SU‐E‐T‐69: Energy Response Characterization and Calibration of Electronic Personal Dosimeters

Purpose: To characterize the personal dose equivalent energy response, Hp(10), for electronic personal dosimeters (EPDs) with commonly used radionuclides in nuclear medicine. Methods: Rados‐60R with an energy compensated PIN diode and the SAIC Pd‐10i with a miniature energy compensated Geiger‐Muller tube EPDs were characterized. The experimental setup and calculation of EPD energy responses were based on ANSI/HPS N13.11‐2009. 15 Rados‐60R and 2 SAIC Pd‐10i units were irradiated using 99mTc, 131I, and 18F radionuclides corresponding to emission energies at 140 keV, 364 keV, and 511 keV, respectively. EPDs output in Hp(10) [mrem] were recorded for free‐in‐air and with 15‐in. thick PMMA to simulate backscatter form the torso. Simultaneous exposure rate measurements were also performed using 2 Victoreen 451‐B ionization survey meters to serve as gold standard measurements. The expected EPD Hp(10) values were calculated from exposure (from the Victoreen 451‐B survey meters) to Hp(10) as specified in ANSI/HPS N13.11‐2009 and ICRU Report 57. These measurements were repeated for both setups at all energies. Results: On average, in the presence of acrylic, the reported Rados‐60R values increased by 27%, 12%, and 13% and those reported by the SAIC Pd‐10i increased by 23%, 19%, and 12% at 140 keV, 364 keV, and 511 keV, respectively. The Rados‐60R EPDs were observed to under‐respond at 140 keV by ∼16%, and agreed to within 5% and 10% of the expected values at 364 and 511 keV, respectively.
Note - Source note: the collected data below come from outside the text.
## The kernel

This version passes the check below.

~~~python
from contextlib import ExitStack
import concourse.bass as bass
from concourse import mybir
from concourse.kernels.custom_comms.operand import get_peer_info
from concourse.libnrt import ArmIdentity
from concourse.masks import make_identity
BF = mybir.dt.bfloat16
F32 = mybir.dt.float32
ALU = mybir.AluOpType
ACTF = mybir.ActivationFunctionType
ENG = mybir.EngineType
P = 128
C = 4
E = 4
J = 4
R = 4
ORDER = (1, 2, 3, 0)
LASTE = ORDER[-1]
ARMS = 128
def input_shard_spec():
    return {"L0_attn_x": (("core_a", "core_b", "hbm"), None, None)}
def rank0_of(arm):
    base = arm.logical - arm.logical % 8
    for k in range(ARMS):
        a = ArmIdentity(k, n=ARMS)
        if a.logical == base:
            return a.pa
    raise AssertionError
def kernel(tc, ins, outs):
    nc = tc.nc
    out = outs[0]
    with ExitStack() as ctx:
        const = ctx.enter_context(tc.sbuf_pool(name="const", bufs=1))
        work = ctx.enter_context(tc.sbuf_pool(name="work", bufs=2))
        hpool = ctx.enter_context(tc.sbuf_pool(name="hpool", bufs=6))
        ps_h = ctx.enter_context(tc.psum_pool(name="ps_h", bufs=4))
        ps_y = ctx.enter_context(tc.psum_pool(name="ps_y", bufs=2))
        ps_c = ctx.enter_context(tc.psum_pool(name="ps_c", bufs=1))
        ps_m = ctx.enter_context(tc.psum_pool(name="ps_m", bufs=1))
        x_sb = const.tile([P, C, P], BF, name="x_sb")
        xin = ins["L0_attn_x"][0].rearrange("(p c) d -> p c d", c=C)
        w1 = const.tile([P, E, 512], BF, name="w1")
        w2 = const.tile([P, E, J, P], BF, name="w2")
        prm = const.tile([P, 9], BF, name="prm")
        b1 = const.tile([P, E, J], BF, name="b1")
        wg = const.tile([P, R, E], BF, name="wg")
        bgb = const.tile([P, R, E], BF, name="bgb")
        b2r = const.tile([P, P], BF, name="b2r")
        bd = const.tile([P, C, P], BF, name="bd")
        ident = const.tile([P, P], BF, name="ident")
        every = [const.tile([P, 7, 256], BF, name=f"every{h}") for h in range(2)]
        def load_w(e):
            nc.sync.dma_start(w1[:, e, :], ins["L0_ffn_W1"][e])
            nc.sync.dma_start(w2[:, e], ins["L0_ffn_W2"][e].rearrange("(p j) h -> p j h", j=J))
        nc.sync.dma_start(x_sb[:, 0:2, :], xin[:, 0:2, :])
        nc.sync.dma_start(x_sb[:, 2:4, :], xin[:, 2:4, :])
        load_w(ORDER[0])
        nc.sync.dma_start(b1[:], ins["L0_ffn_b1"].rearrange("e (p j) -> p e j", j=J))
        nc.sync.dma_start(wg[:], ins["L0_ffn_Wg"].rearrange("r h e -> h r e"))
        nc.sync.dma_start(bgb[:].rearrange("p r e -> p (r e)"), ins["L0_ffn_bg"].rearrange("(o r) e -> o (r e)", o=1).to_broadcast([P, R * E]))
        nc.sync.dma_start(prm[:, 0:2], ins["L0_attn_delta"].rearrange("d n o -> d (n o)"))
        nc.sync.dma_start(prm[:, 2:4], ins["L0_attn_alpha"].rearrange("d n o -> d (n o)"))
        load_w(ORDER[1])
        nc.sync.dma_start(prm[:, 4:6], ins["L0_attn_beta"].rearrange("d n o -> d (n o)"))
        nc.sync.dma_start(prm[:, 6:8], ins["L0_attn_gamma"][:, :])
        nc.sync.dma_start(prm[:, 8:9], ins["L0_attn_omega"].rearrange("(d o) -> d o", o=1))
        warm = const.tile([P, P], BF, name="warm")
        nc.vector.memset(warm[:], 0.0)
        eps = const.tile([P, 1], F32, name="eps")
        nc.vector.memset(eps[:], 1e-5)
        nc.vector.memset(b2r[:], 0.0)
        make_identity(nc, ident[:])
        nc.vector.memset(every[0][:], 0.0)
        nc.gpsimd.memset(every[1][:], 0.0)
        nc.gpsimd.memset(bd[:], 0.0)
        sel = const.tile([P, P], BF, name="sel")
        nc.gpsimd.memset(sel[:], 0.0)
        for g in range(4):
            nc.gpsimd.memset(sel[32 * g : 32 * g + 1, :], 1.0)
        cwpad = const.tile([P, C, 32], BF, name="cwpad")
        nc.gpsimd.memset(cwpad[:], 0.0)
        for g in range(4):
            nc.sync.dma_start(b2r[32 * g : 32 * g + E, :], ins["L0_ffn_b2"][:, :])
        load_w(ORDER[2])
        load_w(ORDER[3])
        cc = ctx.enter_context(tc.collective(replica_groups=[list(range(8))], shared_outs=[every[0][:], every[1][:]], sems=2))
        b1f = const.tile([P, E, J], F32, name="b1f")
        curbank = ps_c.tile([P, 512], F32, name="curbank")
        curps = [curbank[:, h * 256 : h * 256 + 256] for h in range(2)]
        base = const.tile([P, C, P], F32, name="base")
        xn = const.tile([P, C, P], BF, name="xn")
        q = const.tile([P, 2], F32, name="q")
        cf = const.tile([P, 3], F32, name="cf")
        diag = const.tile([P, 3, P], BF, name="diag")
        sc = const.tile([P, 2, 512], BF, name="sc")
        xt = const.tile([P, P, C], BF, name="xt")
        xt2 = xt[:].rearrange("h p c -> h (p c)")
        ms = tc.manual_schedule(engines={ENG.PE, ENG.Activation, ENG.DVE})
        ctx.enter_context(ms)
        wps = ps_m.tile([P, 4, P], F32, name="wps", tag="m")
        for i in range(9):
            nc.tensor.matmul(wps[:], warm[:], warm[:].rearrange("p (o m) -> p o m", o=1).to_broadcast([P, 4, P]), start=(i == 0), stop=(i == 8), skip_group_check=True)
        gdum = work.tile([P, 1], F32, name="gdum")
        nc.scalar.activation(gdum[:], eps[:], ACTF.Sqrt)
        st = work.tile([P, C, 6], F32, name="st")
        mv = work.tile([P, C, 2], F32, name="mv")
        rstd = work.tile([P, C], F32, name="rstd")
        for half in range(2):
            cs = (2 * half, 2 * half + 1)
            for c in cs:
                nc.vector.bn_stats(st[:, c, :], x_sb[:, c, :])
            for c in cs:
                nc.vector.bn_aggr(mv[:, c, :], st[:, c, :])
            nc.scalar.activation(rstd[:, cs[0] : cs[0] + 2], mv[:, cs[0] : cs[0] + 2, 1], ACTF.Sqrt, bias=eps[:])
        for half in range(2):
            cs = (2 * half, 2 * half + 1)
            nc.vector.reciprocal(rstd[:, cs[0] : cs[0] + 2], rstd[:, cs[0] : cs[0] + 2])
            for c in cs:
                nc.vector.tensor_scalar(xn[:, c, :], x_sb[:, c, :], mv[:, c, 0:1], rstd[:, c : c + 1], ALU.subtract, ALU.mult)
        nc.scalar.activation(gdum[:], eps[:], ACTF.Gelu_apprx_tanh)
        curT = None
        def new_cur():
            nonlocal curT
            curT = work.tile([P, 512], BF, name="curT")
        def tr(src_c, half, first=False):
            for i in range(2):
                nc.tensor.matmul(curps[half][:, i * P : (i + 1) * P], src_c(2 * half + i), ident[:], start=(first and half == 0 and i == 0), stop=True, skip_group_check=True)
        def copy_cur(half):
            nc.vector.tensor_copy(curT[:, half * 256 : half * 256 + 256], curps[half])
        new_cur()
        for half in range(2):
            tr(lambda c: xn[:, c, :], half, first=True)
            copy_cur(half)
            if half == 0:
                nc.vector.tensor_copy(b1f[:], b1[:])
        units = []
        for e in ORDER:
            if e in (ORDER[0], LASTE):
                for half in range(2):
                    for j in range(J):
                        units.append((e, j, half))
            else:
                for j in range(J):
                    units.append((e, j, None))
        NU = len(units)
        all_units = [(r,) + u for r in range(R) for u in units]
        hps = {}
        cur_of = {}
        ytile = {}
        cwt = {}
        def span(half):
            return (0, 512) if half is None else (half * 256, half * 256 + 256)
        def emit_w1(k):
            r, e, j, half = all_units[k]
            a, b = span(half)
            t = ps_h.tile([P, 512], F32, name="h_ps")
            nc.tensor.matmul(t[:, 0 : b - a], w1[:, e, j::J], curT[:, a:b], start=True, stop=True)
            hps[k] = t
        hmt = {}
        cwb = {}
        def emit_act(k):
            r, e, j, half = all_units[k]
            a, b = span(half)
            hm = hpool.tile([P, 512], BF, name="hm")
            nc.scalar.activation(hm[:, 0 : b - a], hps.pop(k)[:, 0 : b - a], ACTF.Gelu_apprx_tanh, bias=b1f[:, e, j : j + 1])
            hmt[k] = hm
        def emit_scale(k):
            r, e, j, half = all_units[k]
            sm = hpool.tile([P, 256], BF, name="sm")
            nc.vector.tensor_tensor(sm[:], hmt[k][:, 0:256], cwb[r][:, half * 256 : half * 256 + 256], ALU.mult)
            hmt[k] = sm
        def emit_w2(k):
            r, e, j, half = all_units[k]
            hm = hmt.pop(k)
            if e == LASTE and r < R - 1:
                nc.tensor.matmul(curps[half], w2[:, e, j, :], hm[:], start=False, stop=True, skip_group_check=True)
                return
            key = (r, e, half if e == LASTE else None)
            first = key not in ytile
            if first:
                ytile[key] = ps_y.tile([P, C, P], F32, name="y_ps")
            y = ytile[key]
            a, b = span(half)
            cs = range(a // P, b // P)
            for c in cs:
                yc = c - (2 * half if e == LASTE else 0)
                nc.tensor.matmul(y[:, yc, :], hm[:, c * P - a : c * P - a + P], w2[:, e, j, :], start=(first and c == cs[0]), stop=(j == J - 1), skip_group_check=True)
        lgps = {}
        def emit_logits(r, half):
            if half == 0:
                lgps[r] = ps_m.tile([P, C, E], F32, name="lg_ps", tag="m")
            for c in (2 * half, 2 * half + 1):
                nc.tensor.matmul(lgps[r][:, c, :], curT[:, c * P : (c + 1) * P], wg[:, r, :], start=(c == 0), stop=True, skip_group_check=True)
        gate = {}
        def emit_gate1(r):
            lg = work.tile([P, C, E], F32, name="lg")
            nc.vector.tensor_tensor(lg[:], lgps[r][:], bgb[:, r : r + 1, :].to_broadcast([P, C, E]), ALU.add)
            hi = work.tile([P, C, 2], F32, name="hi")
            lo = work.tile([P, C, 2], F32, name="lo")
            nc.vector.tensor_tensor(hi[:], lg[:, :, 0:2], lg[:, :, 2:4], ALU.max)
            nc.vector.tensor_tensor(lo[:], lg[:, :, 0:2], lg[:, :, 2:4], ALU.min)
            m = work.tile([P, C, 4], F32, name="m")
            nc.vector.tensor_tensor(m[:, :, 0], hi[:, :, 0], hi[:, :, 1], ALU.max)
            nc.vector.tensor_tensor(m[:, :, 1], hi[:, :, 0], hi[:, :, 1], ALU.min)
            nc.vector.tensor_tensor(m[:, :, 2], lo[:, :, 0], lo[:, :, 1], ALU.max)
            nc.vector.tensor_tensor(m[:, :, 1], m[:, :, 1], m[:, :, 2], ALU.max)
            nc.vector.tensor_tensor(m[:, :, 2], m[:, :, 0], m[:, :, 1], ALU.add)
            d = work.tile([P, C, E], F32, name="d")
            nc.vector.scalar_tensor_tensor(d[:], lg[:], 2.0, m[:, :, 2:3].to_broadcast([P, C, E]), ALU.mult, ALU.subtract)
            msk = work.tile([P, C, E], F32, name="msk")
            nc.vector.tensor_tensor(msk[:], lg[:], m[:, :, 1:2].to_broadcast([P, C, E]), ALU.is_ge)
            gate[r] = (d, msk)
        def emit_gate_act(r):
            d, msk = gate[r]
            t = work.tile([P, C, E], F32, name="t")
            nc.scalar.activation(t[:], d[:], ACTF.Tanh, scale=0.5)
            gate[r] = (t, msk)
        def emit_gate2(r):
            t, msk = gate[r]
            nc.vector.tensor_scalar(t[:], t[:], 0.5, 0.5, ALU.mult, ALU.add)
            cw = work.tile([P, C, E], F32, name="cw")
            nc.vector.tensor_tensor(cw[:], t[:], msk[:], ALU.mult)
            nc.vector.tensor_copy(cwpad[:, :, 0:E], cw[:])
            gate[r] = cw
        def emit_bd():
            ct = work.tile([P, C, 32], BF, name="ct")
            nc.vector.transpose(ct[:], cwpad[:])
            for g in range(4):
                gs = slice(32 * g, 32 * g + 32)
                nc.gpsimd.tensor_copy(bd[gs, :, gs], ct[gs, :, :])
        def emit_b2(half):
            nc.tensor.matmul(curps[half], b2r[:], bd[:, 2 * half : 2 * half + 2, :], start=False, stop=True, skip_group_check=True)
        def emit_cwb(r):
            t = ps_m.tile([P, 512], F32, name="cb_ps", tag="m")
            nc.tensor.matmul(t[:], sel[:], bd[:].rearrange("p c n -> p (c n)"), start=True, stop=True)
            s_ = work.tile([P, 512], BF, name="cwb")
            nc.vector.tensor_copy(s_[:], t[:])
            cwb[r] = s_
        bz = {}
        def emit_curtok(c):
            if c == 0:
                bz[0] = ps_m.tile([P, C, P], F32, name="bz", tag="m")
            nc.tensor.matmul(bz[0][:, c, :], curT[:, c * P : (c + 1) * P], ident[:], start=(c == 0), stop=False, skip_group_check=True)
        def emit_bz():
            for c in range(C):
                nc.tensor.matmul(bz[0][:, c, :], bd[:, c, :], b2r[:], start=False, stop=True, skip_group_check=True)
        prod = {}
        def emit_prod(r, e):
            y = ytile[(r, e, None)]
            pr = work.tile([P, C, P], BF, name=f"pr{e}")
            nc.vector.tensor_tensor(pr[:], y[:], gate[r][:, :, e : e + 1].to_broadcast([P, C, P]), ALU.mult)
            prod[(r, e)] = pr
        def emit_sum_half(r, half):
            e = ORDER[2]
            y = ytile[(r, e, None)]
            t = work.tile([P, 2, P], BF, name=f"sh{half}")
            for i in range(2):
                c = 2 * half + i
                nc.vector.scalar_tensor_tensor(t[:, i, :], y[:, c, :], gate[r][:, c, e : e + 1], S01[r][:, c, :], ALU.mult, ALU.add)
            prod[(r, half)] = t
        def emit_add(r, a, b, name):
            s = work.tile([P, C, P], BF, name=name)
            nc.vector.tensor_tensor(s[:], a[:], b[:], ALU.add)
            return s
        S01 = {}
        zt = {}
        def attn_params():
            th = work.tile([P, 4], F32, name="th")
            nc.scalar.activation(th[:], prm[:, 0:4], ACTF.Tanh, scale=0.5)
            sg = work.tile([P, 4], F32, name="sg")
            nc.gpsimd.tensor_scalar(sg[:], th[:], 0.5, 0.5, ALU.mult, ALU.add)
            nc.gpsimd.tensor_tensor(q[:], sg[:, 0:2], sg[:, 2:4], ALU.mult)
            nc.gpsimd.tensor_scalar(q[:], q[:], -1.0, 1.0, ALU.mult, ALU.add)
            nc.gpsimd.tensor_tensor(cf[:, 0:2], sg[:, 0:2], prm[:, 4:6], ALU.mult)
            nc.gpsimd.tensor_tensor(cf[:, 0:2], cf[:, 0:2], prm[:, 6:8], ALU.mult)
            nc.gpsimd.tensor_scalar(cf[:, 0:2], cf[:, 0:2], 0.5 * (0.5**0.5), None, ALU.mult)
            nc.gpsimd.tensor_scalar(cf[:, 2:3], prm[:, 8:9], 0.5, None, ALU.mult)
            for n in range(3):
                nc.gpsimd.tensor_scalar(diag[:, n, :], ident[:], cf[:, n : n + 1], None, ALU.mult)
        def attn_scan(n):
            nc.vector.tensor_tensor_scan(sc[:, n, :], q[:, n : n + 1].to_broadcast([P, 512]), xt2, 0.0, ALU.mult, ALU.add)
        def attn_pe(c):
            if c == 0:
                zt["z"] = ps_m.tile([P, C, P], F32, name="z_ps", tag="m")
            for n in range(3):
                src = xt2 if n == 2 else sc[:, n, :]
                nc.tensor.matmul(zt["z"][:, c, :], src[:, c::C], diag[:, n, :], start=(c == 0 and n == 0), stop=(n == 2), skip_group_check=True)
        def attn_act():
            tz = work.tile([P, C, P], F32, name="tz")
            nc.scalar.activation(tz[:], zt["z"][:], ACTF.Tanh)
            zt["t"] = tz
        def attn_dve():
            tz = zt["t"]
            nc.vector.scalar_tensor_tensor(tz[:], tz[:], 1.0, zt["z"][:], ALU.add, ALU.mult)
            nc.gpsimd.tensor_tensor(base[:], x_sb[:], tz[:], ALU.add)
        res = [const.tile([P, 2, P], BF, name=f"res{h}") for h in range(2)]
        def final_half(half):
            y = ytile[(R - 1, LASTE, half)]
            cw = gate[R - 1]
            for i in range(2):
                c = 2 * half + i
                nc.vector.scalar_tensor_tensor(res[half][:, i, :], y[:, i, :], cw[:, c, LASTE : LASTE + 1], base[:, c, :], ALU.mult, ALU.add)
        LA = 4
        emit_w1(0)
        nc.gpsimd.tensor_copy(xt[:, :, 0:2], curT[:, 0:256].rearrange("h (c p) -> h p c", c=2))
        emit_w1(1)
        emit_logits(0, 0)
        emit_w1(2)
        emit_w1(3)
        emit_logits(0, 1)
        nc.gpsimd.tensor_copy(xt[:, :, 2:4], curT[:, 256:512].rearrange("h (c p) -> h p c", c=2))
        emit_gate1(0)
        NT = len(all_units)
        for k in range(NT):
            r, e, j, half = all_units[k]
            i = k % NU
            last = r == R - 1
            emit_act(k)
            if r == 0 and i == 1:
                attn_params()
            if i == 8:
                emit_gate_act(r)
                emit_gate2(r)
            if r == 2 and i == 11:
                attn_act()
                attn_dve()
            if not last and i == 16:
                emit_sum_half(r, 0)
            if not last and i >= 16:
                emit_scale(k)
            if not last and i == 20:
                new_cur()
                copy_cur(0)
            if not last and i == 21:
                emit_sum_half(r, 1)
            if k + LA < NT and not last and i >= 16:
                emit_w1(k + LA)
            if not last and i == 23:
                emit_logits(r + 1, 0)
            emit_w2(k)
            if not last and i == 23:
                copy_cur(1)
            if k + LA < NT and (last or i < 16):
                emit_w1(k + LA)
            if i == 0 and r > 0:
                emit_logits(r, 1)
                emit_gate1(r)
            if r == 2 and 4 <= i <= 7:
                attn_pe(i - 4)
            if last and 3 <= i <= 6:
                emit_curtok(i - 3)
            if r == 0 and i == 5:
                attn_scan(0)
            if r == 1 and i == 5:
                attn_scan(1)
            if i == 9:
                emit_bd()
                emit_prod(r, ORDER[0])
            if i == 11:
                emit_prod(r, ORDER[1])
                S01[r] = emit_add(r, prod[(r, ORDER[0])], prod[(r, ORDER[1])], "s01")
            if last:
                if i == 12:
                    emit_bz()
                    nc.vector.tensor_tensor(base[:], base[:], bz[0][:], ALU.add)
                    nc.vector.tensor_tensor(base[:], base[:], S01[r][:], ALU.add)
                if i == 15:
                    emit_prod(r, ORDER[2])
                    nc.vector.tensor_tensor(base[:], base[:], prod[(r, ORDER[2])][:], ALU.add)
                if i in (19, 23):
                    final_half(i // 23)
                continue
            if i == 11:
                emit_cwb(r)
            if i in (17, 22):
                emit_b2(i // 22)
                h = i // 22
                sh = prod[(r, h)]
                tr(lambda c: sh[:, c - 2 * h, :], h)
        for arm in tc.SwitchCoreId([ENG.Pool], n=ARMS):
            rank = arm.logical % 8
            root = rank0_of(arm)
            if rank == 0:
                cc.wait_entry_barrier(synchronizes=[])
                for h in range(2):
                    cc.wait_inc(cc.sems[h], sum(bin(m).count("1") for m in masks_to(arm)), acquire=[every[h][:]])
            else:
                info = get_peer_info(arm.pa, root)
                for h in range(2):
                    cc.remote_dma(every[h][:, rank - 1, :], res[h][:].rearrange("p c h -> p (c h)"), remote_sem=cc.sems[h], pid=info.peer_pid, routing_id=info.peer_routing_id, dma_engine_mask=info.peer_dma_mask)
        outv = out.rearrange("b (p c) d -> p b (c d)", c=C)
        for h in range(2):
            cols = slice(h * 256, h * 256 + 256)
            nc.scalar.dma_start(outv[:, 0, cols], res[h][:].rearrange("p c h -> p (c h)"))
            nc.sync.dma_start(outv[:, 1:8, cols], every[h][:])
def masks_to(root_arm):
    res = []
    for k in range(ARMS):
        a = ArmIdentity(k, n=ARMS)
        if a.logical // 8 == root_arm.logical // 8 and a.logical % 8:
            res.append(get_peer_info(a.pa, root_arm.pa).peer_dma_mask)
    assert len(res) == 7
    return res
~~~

The SAIC Pd‐10i EPDs were observed to over‐respond at 140 keV by ∼20%, and agreed to within 5% of the expected values 364 and 511 keV. Conclusion: Both Rados‐60R and SAICPD‐10i EPDs displayed Hp(10) values that were accurate to within 10% at energies above 364 keV. However, their accuracies degraded to 15–20% at lower energies (140 keV) suggesting the need to calculate energy dependent correction factors.